Overview of assessments
Brief Description of Kind and Purpose of Assessment Tasks | Weighting | Learning Outcomes | Graduate Attributes |
---|---|---|---|
Assessment Task 1: Practical exercises This assessment consists of hands-on data mining exercises, including data pre-processing, exploratory data analysis and visualisation, model building and model evaluation using a data mining tool (RapidMiner). The feedback from this assessment will help to develop students’ practical skills in data mining and apply them in the next assessments. Submission Type: Individual Assessment Method: Practical task Artefact: Written report + Program files | 30% | LO1, LO3, LO4 | GA5, GA8, GA10 |
Assessment Task 2: Data Mining Case Study The primary purpose of this assessment is to provide students with an opportunity to critically reflect on advantages and disadvantages of particular data mining solutions to solve real life problems with considerations of data privacy and professional ethics. Submission Type: Individual Assessment Method: Case study Artefact: Written report | 25% | LO1, LO2 | GA3, GA5, GA8 |
Assessment Task 3: Predictive Data Mining Project The primary purpose of this assessment is to provide students with an opportunity to develop data mining skills for finding human-interpretable patterns that describe the data analysis skills. In this assignment, student will perform data cleaning/transformation, exploratory data analysis and cluster analysis on a dataset, build and evaluate predictive models, detect anomaly and find association between variables in the given datasets using a data mining tool (e.g. RapidMiner). In this task students will also apply the ethical principles of data mining in the context of the case study. To ensure academic integrity student are required to present their work in class or record and submit a video presentation. Submission Type: Individual Assessment Method: Practical task Artefact: Written report + Program files + Presentation | 45% | LO1, LO3, LO4 | GA5, GA8, GA10 |
Representative texts and references
North, M. (2020) Data Mining for the Masses: With Implementations in RapidMiner and R, fourth Edition, MyEducator.

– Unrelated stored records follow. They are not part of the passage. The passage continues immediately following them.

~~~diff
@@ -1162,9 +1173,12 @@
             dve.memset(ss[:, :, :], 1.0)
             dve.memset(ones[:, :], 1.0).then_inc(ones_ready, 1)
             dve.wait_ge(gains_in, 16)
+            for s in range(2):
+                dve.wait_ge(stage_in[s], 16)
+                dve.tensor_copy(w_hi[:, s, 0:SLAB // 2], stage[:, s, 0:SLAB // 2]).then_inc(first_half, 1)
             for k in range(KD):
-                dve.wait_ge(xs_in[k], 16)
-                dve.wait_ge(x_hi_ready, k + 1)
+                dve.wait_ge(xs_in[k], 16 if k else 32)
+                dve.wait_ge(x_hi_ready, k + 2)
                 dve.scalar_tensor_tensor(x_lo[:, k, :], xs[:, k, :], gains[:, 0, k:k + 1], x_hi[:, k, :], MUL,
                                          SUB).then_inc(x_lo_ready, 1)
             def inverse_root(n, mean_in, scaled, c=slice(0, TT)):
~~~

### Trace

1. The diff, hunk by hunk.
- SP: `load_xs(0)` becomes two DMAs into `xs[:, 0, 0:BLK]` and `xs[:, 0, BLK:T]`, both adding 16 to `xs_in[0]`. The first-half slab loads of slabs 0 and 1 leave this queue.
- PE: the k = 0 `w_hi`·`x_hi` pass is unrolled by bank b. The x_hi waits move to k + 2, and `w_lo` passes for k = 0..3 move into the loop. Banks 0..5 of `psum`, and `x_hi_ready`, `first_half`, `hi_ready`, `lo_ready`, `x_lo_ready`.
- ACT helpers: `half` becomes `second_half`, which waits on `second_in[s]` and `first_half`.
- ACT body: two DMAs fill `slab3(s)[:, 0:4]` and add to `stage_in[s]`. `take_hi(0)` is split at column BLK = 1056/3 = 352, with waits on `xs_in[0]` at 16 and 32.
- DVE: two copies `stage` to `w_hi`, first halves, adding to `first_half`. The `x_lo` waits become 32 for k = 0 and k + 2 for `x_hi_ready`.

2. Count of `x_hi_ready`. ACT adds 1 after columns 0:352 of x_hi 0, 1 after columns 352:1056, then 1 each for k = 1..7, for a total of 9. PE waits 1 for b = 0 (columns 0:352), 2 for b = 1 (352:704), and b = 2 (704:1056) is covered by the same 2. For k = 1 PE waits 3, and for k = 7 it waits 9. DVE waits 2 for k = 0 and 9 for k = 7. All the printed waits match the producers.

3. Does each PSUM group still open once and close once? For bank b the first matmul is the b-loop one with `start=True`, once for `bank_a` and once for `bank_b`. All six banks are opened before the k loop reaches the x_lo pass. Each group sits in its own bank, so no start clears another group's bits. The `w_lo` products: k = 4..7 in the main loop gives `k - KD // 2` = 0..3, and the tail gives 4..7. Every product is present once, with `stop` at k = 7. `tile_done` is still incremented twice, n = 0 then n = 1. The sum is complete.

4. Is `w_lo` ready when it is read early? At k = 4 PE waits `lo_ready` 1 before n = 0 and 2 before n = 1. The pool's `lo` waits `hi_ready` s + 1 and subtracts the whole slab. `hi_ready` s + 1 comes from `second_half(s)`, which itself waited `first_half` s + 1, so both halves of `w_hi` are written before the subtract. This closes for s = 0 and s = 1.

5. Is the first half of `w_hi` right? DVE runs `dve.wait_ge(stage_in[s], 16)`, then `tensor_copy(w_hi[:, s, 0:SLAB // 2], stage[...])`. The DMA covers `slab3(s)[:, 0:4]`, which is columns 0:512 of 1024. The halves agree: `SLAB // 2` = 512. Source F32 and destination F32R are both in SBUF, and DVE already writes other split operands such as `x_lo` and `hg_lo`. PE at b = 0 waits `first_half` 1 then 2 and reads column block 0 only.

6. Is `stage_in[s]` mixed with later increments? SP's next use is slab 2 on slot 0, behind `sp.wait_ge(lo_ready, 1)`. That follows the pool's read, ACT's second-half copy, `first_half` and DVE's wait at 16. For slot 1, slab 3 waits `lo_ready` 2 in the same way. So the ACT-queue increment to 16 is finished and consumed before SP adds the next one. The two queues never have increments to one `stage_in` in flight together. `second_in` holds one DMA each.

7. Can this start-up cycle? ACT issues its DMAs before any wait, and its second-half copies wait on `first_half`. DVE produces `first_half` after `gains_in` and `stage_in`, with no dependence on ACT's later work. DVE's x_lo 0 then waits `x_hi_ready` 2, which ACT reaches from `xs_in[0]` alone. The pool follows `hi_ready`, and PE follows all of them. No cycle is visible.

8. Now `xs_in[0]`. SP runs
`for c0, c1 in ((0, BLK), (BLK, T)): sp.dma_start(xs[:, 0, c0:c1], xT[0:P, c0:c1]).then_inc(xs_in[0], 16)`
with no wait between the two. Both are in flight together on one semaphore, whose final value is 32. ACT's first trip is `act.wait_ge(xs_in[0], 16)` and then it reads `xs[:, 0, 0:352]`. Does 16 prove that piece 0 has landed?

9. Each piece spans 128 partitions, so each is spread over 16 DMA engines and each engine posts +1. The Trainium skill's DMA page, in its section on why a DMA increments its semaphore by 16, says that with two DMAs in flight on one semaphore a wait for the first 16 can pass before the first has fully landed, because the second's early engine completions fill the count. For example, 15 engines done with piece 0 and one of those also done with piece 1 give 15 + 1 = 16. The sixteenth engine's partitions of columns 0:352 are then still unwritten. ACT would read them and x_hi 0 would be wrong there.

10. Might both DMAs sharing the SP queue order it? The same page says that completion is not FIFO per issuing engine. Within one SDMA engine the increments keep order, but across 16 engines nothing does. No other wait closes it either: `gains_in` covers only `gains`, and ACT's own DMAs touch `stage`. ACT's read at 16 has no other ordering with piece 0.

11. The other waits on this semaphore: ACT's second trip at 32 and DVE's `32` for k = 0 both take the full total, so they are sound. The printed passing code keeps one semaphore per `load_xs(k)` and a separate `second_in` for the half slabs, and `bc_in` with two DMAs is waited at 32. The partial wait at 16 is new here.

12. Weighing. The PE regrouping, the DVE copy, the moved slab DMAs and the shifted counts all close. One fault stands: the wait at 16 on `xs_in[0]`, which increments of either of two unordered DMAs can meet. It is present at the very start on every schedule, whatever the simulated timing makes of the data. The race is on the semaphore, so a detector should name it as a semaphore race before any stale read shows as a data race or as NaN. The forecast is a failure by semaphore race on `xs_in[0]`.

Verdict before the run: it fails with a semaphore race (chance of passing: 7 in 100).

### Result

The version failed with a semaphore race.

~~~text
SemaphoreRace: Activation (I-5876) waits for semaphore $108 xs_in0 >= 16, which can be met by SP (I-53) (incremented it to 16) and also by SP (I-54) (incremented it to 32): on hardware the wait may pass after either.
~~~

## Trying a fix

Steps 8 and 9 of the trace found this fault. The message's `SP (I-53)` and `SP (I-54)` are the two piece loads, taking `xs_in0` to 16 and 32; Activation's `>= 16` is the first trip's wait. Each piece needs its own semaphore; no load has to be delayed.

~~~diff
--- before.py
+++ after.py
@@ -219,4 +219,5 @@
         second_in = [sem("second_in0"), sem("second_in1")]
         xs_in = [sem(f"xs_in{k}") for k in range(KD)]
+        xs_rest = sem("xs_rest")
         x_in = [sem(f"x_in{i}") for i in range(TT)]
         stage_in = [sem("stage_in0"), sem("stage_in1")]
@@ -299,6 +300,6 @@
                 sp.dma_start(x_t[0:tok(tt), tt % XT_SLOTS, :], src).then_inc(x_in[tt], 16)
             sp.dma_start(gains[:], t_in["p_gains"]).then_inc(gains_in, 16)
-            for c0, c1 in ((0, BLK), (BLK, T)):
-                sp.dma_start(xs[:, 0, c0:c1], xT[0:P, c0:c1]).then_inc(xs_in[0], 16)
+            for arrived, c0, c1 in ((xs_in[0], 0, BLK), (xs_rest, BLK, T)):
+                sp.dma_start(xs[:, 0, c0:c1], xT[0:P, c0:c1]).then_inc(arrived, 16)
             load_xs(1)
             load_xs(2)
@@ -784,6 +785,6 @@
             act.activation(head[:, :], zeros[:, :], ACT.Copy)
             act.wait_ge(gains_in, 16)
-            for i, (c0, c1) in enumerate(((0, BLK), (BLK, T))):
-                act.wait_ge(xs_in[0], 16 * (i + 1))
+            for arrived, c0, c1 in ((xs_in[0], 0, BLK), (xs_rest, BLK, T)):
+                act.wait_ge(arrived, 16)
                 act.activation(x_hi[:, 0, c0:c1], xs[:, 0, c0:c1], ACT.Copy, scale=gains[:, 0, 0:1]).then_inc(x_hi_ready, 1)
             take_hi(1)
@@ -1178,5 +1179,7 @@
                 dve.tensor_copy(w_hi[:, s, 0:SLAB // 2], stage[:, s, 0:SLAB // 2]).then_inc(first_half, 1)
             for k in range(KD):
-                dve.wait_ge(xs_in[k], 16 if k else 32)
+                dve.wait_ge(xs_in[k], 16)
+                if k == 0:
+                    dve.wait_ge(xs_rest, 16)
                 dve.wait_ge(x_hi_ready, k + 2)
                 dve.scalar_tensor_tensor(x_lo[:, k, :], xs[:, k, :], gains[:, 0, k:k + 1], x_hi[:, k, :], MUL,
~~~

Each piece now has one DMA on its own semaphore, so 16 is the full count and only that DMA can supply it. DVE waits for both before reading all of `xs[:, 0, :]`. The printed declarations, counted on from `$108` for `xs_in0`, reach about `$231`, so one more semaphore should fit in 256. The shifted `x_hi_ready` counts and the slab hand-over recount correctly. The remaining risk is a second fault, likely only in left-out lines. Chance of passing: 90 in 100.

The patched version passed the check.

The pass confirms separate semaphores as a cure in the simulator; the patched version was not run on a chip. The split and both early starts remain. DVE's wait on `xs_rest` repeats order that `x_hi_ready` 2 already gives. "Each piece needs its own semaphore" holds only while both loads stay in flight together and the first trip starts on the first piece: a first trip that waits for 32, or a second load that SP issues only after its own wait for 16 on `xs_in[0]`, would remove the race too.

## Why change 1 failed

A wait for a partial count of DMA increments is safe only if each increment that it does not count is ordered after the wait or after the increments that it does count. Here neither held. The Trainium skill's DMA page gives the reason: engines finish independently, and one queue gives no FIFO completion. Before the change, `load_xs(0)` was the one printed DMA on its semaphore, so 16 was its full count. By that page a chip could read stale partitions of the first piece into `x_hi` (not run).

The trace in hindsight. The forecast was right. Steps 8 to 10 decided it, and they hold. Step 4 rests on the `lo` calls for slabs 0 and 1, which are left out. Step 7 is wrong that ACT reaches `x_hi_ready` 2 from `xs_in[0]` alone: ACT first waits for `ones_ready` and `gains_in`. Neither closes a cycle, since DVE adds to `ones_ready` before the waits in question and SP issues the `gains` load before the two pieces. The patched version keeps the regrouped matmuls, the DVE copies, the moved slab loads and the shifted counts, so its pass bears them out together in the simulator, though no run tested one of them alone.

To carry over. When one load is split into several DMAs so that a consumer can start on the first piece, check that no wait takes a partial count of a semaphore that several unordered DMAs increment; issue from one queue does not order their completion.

Olson, D. L. & Wu, D. (2020) Predictive Data Mining Models. 2nd ed. 2020. [Online]. Singapore: Springer Singapore.
Olson, D. L. & Lauhoff, G. (2019) Descriptive Data Mining. 2nd ed. 2019. [Online]. Singapore: Springer Singapore.
Kotu,V., Deshpande, B. (2019) Data Science: Concepts and Practice with RapidMiner, Morgan Kaufmann Publishers.
Jamsa, K. (2021) Introduction to Data Mining and Analytics, Jones & Bartlett Learning LCC.